New fundamental rights will need to be created to protect humanity from the ‘genuinely new risks’ posed by artificial intelligence and climate change, the master of the rolls proposed this week.
Giving the Blackstone Lecture at Pembroke College, Oxford, Sir Geoffrey Vos said that existing forms of domestic, EU or international regulation are ‘probably not competent to prevent AI being used inappropriately’ to make life-changing decisions. Likewise, current treaties and international conventions ‘seem to provide individuals in different parts of the world with insufficient rights to impose limits on businesses and governments that are probably doing too little to prevent global environmental damage’.
As a solution, the head of civil justice in England and Wales proposed creating a fundamental right to have human rather than machine oversight of ‘decisions requiring empathy or emotional intelligence’. He conceded that defining those decisions would pose difficulties.
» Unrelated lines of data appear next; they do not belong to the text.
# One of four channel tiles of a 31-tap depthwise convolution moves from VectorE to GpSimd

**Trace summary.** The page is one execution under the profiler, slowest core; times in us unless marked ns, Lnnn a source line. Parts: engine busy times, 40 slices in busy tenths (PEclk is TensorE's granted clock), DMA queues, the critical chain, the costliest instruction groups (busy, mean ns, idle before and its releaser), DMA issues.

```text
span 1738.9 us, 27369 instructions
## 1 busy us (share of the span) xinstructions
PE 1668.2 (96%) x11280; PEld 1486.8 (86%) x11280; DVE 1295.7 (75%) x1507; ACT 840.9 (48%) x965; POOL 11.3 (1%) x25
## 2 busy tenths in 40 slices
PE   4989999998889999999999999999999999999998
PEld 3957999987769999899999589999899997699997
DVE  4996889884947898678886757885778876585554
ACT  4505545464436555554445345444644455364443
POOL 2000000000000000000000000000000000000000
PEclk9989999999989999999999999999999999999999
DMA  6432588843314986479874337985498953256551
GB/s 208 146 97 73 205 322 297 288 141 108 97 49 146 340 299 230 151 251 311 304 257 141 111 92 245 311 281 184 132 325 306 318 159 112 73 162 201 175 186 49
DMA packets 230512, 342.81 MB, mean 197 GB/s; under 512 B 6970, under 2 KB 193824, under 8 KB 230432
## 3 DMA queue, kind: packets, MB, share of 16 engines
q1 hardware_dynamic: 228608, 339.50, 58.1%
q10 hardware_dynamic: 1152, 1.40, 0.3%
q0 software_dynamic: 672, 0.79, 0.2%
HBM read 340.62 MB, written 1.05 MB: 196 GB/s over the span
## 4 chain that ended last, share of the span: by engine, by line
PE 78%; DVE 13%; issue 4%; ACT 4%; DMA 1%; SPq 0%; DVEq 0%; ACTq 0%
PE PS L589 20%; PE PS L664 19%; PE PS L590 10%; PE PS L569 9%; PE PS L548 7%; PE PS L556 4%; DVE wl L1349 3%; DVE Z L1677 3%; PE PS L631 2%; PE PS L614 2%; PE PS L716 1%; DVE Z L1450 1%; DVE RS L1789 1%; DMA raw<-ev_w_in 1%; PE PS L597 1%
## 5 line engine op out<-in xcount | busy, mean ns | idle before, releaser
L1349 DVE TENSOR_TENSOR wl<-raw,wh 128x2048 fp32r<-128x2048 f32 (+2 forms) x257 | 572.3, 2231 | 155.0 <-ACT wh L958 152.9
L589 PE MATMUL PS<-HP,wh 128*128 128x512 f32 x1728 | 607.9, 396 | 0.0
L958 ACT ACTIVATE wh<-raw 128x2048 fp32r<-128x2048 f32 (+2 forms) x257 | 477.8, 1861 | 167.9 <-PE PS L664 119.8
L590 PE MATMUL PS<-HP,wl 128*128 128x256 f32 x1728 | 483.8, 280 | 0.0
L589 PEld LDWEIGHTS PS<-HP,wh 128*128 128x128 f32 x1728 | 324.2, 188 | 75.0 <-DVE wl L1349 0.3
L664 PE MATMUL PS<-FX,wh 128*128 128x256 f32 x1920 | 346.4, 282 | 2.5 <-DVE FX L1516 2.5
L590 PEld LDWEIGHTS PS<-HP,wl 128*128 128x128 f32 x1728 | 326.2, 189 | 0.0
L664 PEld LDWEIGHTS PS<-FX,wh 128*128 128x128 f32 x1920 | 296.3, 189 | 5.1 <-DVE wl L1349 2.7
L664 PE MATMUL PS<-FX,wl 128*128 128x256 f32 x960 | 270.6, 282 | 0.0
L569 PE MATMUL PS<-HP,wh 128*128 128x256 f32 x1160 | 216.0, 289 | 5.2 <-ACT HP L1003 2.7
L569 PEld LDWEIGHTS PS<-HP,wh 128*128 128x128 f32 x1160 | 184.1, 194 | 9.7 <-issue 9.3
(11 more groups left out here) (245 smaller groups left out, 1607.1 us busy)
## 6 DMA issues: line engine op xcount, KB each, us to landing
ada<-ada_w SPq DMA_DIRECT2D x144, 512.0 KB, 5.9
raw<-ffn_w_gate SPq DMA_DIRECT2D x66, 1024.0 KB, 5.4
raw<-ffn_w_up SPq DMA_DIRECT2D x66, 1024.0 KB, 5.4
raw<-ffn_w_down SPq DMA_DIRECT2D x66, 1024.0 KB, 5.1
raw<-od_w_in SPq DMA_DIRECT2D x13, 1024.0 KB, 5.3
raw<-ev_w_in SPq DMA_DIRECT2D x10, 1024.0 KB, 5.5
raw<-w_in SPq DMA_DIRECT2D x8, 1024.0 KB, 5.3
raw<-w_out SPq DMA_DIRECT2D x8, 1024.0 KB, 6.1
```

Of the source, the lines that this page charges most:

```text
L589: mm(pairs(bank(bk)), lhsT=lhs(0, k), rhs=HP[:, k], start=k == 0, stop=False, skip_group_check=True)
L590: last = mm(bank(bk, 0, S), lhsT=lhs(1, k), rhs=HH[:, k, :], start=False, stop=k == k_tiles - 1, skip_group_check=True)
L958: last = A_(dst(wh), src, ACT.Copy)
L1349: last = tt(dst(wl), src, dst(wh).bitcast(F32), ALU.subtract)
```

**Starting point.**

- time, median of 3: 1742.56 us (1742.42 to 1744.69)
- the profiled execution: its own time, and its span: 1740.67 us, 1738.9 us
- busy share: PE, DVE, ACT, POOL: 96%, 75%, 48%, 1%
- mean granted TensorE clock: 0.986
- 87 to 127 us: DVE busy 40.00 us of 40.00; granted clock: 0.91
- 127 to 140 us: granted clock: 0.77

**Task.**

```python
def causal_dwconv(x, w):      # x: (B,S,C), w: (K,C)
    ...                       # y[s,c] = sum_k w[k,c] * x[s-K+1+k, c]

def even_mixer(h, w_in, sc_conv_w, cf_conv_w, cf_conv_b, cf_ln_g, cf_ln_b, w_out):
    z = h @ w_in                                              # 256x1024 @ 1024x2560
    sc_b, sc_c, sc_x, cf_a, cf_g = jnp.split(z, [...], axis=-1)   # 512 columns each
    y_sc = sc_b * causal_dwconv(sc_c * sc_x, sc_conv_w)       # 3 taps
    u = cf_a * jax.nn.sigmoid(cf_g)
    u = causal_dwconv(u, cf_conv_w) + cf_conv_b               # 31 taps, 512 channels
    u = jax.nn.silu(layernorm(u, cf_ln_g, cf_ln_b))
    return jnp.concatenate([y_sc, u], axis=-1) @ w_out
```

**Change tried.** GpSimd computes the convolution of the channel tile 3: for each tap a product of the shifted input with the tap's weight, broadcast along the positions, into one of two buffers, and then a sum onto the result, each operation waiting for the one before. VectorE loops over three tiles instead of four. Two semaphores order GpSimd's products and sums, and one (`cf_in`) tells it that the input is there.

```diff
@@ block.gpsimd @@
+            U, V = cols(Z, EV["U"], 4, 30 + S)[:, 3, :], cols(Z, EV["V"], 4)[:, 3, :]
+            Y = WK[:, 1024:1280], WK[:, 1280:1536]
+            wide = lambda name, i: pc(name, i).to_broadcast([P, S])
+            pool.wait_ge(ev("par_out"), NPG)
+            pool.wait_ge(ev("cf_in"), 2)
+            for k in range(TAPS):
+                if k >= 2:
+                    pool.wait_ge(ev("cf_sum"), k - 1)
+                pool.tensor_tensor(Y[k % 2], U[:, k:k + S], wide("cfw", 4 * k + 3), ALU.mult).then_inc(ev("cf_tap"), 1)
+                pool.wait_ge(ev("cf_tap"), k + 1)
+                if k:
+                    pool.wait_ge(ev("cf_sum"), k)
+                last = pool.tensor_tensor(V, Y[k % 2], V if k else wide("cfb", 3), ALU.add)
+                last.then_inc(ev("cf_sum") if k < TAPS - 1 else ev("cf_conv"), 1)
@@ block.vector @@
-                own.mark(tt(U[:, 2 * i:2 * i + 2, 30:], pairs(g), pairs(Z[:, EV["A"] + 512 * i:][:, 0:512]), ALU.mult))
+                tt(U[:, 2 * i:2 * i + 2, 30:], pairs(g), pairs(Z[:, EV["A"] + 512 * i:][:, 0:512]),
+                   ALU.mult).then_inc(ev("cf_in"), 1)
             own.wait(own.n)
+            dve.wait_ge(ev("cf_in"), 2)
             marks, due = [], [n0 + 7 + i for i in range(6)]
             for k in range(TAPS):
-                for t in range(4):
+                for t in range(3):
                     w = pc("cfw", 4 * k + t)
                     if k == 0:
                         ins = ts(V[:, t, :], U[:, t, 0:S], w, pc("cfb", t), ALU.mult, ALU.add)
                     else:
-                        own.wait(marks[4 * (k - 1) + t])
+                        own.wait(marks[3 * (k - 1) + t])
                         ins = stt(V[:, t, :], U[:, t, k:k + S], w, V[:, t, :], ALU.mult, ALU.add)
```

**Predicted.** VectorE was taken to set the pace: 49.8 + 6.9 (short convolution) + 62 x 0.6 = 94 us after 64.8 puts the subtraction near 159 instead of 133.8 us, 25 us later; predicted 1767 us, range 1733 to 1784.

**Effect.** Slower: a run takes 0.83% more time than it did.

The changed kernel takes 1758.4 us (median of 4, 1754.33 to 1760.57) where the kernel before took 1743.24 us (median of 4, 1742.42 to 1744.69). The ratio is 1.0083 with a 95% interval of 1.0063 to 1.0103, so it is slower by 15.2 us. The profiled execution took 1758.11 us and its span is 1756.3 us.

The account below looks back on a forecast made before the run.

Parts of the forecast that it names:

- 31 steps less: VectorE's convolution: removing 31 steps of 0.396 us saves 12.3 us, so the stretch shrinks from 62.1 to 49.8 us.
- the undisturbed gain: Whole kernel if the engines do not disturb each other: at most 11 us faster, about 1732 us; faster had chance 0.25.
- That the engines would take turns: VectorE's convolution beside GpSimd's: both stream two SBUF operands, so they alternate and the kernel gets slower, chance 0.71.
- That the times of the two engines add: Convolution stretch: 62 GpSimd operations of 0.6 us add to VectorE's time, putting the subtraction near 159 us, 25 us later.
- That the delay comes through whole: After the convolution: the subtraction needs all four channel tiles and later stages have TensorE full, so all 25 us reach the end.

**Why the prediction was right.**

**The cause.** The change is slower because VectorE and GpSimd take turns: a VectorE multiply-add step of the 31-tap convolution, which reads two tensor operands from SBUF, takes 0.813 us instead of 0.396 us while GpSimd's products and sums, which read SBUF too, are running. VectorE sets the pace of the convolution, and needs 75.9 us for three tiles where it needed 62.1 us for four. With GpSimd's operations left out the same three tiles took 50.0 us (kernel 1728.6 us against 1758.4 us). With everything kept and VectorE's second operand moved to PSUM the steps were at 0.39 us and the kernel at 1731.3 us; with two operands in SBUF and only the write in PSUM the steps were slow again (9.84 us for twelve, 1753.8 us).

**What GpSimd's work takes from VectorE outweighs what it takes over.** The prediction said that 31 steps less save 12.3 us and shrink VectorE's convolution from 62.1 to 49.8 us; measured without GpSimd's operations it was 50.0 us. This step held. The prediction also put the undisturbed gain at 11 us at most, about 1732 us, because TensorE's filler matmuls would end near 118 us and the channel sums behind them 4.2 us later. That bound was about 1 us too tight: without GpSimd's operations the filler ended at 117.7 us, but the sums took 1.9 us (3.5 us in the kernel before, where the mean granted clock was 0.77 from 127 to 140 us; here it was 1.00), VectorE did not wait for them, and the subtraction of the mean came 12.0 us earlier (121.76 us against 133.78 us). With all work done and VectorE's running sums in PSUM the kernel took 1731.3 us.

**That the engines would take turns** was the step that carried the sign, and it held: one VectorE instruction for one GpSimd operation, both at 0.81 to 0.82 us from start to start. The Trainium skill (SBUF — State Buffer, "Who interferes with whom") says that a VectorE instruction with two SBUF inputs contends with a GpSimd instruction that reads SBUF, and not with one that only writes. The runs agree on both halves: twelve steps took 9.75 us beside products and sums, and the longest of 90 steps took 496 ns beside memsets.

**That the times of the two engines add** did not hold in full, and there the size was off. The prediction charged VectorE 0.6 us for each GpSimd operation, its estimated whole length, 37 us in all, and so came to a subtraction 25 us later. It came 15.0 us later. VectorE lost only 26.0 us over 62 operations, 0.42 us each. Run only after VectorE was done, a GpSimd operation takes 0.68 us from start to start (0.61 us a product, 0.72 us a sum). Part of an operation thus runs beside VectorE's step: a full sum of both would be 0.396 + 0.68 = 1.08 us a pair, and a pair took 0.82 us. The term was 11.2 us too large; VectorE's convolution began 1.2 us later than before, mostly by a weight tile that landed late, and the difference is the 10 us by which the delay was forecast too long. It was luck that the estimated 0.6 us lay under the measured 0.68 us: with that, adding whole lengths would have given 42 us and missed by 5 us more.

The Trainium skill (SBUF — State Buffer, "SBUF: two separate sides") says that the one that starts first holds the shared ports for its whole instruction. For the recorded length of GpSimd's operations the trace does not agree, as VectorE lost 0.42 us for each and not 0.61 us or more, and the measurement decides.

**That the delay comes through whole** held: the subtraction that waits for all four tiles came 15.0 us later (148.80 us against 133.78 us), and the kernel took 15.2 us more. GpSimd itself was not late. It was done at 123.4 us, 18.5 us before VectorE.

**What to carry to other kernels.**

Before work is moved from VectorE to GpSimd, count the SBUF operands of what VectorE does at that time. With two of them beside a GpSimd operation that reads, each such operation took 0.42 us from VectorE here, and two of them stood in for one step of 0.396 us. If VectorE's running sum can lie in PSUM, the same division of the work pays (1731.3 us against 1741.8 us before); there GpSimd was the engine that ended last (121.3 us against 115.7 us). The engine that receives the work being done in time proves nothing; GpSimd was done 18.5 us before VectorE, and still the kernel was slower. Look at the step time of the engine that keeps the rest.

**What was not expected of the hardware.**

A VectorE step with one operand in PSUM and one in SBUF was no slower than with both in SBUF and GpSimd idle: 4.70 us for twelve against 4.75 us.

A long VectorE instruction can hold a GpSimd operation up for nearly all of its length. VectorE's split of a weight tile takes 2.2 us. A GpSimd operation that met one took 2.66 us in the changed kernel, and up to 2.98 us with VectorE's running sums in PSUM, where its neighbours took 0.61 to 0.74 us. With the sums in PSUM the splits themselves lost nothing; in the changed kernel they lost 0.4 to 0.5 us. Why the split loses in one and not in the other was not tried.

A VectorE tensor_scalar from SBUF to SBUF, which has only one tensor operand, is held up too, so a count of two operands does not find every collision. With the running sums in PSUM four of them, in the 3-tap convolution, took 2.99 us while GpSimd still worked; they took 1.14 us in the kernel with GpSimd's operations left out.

However, without such action, ‘AI will eventually decide, or advise on the outcomes, of even the most empathetic of human decisions, affecting human lives.
‘The environmental problem is even more difficult,’ Vos said, noting that 2,500 pieces of climate litigation are under way across the world. ‘The solution could be an additional individual right, but it could also be a more granular international treaty. Both seem to be very difficult to achieve, particularly in light of the events at the recent Cop 29 summit.’